Image: Street art depicting Timebanking in Cardiff, M. Pill 2014.
In Cardiff, capital of Wales in the United Kingdom, austerity governance is playing out on two scales: that of the Cardiff Partnership promoted by the Welsh Government; and of neighbourhood structures and practices adopted by the Cardiff Partnership, orchestrated by Cardiff Council. These strategies and practices follow the discourses of ‘devolution, decentralisation and downloading’ characterising ‘urban austerity’ (Peck, 2012). Following the national collaborative discourse that ‘symbolically’ distinguishes Wales from England, Cardiff Council has sought to cope with austerity politics through enrolling its statutory service-provider partners into the neighbourhood approach and latterly by seeking to enrol citizens, with the inculcation of new governmentalities of (place-based) community and self-reliance. Although there are signs of citizen activists rallying in defence of specific public services and spaces, a generic movement against public expenditure cuts on any scale is lacking, as well as its crossover with the Welsh nationalist movement.
The chapter will show how the city experiences a mix of trajectories of participatory governance under austerity (Blanco and Davies, this volume), especially those of ‘continuity’ and ‘retrenchment’. ‘Enhancement’ can be discerned in the facilitation of community group/ third sector organisation engagement in co-production of or self-provisioning for community and social needs at a neighbourhood level, including some indications of ‘innovation’. Such enhancement of participation can be critiqued as being for the narrow, instrumental purpose of management of service provision.
However, the beliefs and practices of government officials, community/third sector organisations (TSOs) and citizens show a mix of arrangements that combine formal and informal practices, providing a picture with subtleties that the aggregate blanket of neoliberalism under ‘austerity urbanism’ often overlooks. By focusing on the work of Newman (2009; 2013) and Skelcher and Smith (2014), the chapter will unpack this detail by drawing on the concepts of ‘hybridity’ and ‘assemblage’ to reveal a more complex and subtle positioning on a continuum, which generally locates co-optation and resistance as the two opposite ends. Dichotomies such as insider versus outsider roles, and of tensions in community/TSOs between servicing government requirements and retaining their social mission, are blurred. Hence, Cardiff can be viewed as a ‘landscape of antagonism’ (Newman, 2013) constructed through dynamics that reflect the interplay of the city’s dominant neoliberal rationalities combined with ‘residual elements’ and ’emerging repertoires’ developed by community/TSOs .

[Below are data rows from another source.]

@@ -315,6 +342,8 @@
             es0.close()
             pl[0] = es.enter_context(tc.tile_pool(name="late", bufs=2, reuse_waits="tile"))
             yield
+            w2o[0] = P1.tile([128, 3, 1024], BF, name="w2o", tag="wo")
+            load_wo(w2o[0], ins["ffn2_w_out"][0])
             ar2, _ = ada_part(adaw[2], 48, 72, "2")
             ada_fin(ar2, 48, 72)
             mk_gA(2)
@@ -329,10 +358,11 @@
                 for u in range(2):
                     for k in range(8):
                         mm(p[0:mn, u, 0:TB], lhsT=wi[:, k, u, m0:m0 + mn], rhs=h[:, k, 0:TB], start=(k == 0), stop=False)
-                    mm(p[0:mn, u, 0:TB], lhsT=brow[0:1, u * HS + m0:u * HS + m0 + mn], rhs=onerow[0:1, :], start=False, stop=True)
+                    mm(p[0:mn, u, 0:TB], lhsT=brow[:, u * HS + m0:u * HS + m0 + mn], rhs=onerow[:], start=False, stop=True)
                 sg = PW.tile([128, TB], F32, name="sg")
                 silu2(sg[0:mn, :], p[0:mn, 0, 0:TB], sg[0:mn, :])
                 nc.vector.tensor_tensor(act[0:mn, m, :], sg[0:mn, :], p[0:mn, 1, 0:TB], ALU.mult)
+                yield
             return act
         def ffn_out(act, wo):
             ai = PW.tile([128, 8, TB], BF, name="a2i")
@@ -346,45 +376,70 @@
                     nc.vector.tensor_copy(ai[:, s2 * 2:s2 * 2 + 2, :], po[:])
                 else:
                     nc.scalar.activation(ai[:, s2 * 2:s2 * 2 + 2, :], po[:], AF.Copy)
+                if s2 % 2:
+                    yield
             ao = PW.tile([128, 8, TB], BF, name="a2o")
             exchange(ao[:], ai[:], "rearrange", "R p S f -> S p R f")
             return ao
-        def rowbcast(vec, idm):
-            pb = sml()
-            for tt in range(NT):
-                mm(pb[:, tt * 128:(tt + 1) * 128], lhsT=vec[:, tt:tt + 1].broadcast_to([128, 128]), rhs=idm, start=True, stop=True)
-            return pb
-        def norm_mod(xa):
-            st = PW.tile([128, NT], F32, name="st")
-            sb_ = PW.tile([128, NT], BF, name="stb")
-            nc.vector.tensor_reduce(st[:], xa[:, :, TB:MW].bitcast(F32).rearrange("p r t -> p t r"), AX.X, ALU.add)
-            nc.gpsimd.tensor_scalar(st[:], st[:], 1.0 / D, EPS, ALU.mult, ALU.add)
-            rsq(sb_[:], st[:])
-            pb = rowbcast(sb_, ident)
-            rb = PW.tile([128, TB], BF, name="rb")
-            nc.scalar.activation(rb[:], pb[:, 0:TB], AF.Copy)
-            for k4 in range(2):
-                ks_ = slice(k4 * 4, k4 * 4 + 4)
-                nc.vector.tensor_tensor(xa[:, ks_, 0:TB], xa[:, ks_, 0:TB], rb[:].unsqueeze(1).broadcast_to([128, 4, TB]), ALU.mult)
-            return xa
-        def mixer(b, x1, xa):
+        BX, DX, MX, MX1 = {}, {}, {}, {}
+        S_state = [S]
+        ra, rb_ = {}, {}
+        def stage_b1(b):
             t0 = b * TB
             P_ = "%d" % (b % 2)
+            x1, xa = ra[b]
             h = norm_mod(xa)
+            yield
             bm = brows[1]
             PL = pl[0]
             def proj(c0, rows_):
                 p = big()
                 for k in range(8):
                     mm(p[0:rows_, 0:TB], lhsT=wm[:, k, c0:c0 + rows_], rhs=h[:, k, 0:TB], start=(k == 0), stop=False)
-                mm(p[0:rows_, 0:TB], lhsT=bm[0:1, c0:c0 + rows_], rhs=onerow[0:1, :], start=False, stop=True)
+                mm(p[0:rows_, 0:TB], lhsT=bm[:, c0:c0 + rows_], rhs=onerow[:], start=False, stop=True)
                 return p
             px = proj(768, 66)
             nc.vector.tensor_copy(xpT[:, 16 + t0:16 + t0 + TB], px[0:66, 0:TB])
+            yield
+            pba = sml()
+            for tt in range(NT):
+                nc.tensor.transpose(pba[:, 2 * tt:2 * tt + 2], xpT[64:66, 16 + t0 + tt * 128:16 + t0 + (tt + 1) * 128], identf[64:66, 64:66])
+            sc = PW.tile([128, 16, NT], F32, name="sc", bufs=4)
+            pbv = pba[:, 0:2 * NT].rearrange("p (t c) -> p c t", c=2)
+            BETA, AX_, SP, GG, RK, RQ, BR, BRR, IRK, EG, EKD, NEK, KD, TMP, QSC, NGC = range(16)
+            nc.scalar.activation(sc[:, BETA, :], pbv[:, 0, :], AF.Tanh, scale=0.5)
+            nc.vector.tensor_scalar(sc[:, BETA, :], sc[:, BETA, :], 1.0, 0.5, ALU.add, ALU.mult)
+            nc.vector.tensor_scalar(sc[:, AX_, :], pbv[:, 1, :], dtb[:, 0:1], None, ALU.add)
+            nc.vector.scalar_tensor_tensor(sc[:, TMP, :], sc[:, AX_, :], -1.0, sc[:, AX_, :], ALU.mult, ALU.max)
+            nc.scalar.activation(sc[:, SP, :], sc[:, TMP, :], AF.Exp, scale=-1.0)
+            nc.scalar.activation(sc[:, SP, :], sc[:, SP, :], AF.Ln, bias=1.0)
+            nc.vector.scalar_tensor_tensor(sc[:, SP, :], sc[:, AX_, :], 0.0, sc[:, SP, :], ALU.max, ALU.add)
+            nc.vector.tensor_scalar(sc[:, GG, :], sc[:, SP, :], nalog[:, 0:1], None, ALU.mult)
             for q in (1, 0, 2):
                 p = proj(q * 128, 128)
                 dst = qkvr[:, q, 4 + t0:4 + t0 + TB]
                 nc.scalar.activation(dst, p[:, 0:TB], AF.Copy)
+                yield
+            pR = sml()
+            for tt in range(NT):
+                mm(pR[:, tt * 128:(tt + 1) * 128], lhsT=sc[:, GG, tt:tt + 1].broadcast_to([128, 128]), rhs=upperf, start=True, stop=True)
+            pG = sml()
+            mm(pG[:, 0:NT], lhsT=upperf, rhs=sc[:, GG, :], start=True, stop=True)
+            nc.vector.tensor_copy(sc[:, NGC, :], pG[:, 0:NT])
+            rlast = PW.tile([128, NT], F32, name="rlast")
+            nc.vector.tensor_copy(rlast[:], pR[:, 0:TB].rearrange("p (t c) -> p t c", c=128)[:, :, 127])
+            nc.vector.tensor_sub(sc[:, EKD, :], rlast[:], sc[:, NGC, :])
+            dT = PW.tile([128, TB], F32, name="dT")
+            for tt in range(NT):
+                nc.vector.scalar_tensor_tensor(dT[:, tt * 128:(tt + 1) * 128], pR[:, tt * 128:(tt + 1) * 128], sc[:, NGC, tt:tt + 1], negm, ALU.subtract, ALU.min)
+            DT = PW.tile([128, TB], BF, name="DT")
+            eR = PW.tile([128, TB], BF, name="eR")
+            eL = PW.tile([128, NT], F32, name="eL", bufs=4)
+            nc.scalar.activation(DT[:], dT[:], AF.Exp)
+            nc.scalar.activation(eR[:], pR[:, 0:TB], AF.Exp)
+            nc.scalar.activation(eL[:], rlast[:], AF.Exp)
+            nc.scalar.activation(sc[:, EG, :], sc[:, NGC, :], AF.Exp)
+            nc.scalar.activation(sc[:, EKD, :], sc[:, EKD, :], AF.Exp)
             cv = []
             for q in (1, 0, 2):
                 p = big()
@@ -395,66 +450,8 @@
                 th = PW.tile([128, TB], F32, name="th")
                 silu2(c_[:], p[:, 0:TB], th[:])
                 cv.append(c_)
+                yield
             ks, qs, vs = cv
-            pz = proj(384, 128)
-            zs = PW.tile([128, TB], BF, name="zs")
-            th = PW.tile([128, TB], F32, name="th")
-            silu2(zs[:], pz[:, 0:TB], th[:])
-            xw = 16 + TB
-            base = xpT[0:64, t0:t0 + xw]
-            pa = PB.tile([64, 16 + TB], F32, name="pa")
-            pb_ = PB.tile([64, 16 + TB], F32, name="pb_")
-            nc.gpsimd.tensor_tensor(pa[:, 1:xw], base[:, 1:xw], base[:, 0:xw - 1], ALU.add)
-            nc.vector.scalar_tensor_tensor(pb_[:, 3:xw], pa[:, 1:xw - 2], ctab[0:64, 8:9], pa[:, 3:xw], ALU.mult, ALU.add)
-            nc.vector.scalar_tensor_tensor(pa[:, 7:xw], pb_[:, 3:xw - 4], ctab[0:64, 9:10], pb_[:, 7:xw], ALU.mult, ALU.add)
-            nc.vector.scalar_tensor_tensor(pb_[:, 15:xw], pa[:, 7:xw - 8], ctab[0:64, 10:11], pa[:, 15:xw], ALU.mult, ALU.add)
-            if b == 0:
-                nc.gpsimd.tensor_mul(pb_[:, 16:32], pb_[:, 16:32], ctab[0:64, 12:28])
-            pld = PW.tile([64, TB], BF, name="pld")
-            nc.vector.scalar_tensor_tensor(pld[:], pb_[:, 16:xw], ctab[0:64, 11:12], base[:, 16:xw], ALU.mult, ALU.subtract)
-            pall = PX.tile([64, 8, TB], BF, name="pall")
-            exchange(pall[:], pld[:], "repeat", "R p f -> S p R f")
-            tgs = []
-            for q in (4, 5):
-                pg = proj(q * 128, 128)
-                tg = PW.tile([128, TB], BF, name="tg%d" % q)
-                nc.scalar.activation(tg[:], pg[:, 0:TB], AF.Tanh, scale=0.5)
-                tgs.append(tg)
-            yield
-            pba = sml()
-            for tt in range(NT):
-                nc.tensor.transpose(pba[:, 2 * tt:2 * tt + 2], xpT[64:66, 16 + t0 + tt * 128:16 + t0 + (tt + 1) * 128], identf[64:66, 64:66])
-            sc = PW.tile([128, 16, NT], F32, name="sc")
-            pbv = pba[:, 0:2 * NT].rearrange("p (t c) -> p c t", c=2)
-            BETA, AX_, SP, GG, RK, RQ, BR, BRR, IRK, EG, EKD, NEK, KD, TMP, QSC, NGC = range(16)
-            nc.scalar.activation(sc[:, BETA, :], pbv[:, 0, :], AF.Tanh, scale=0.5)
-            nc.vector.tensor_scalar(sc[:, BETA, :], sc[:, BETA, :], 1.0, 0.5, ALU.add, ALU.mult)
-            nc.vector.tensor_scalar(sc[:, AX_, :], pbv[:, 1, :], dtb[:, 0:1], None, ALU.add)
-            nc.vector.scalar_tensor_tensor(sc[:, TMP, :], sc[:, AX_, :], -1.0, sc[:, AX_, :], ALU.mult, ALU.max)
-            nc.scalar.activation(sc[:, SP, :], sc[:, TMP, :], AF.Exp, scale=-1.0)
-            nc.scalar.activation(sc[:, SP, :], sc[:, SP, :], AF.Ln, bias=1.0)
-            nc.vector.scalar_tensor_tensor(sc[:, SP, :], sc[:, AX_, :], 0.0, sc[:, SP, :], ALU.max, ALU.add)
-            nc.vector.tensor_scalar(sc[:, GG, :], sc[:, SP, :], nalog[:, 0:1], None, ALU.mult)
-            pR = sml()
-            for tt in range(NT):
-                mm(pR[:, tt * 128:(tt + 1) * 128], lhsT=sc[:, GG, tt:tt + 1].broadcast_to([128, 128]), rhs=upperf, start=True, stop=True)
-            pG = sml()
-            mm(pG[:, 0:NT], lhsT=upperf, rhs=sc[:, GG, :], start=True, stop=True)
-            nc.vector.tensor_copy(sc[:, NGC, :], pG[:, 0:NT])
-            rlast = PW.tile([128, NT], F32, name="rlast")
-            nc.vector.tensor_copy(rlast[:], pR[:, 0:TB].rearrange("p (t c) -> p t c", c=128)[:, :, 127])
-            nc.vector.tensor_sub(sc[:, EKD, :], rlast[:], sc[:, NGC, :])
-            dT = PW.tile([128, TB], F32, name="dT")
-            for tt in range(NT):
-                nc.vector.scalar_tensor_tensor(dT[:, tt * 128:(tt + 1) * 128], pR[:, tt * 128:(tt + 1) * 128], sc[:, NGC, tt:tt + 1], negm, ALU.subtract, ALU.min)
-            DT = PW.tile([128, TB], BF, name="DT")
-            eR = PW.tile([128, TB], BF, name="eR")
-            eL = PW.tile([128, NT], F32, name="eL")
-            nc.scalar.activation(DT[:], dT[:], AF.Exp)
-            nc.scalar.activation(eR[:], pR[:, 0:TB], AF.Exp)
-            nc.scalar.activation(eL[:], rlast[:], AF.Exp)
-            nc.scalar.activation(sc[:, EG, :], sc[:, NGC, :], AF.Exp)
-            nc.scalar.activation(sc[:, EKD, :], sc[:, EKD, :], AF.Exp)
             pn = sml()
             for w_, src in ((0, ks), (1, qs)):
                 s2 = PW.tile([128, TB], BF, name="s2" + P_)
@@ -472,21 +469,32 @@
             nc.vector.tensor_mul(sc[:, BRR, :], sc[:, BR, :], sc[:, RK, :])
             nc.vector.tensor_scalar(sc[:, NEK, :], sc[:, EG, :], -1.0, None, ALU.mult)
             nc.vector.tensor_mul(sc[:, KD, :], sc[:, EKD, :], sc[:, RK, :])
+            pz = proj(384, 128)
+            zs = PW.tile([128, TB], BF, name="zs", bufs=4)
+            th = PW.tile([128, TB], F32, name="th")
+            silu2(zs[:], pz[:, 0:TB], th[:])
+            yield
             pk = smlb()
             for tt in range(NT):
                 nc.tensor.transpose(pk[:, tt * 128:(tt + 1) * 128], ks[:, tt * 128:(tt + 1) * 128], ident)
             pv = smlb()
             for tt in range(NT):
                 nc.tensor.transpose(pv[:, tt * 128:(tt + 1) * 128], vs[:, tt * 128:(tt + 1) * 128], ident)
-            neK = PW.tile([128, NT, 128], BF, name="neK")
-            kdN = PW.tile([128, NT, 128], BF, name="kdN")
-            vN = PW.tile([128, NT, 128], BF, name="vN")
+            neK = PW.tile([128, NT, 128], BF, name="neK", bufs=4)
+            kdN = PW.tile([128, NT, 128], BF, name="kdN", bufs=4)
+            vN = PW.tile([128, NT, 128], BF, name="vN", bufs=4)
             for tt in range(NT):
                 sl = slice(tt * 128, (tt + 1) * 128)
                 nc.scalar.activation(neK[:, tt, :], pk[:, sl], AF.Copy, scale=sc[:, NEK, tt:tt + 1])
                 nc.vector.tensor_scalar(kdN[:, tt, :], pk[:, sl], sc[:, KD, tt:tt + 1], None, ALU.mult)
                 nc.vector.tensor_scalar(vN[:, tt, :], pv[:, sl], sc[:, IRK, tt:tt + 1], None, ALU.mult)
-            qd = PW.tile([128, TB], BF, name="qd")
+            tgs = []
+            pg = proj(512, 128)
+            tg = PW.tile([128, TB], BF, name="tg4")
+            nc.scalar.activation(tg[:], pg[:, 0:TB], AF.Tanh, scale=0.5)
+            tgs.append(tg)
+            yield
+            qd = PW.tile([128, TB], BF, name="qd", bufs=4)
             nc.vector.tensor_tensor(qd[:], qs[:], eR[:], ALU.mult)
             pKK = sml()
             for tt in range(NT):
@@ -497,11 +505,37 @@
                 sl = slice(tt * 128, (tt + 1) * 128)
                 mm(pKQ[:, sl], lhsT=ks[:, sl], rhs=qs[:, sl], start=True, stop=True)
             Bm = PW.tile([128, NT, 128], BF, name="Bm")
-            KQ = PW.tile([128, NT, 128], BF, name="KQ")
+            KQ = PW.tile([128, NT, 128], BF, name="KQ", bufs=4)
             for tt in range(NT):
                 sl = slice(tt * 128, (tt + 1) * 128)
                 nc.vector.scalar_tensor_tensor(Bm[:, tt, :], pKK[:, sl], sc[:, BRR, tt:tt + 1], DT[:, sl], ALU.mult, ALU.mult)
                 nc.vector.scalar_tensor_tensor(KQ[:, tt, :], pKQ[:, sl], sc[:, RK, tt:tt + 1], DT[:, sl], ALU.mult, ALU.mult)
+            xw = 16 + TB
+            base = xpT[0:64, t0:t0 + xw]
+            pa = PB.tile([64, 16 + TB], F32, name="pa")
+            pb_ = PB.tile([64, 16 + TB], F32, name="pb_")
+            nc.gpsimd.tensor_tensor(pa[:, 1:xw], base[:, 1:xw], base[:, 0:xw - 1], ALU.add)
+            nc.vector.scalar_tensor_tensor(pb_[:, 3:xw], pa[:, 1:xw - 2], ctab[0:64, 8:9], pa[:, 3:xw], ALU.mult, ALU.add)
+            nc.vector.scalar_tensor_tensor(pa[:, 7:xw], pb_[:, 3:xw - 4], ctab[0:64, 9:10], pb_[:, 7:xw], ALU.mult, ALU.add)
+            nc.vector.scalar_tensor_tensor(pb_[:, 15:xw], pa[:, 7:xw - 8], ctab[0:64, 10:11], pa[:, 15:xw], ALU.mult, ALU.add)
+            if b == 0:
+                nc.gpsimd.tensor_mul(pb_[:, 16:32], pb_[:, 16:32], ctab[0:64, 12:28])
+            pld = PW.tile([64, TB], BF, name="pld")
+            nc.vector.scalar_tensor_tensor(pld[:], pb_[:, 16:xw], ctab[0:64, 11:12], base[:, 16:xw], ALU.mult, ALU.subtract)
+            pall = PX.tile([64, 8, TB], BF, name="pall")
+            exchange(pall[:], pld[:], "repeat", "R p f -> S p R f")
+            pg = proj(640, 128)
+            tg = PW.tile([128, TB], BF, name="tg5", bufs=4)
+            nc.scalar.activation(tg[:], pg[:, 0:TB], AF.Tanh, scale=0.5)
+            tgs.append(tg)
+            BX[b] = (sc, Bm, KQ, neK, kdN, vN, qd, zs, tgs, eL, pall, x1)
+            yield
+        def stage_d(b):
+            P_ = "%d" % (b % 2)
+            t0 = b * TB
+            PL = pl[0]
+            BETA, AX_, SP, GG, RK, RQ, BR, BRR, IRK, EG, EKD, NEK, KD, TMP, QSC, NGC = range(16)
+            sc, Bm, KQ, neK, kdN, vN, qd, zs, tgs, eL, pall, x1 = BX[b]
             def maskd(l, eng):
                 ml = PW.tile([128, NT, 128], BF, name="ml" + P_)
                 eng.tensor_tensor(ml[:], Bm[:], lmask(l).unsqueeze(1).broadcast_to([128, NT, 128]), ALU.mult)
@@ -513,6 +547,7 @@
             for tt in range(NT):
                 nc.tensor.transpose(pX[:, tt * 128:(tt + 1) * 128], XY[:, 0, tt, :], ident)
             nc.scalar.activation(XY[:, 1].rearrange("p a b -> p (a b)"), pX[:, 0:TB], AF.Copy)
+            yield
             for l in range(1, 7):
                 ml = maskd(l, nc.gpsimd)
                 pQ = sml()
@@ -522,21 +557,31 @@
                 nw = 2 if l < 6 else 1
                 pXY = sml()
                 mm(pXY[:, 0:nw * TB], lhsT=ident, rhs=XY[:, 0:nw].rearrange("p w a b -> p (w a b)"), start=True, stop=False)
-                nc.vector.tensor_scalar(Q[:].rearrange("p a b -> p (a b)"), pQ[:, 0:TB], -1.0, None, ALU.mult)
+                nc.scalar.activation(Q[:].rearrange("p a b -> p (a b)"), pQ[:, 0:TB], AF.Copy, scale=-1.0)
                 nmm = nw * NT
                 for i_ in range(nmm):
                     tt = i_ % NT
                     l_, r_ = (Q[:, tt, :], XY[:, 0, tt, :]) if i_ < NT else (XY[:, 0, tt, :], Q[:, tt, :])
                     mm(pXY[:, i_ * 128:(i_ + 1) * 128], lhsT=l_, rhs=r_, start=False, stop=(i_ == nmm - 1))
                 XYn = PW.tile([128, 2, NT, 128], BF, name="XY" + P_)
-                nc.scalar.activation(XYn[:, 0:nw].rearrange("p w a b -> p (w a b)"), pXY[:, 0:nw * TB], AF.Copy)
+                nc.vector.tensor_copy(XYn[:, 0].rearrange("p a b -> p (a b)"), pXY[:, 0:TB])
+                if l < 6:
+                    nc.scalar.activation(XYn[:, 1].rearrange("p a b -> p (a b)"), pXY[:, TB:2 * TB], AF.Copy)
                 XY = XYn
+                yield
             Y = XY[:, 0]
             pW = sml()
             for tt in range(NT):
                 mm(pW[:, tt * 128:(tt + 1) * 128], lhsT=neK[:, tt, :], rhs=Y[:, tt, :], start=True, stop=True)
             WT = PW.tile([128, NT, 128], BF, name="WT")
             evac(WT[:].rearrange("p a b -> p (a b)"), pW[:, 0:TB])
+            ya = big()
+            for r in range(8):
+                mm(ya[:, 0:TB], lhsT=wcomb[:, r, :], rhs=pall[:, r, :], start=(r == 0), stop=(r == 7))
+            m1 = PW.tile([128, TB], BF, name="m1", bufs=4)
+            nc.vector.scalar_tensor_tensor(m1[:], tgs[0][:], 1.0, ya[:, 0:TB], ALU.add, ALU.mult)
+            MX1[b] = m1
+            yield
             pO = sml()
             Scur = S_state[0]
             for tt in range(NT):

Research in Cardiff illustrates that contesting discourses and interpretations play out at the individual as well as organisational level, with officers of hybrid organisations wearing ‘two hats’ to deal with the ‘self-work’ of reconciling personal commitments with the organisational rationalities of austerity governance. This interplay has given rise, albeit limited, to innovations, such as ‘timebanking’, which could potentially be up-scaled as alternatives within the dominant, boosterist approach pursued by the city’s political elite.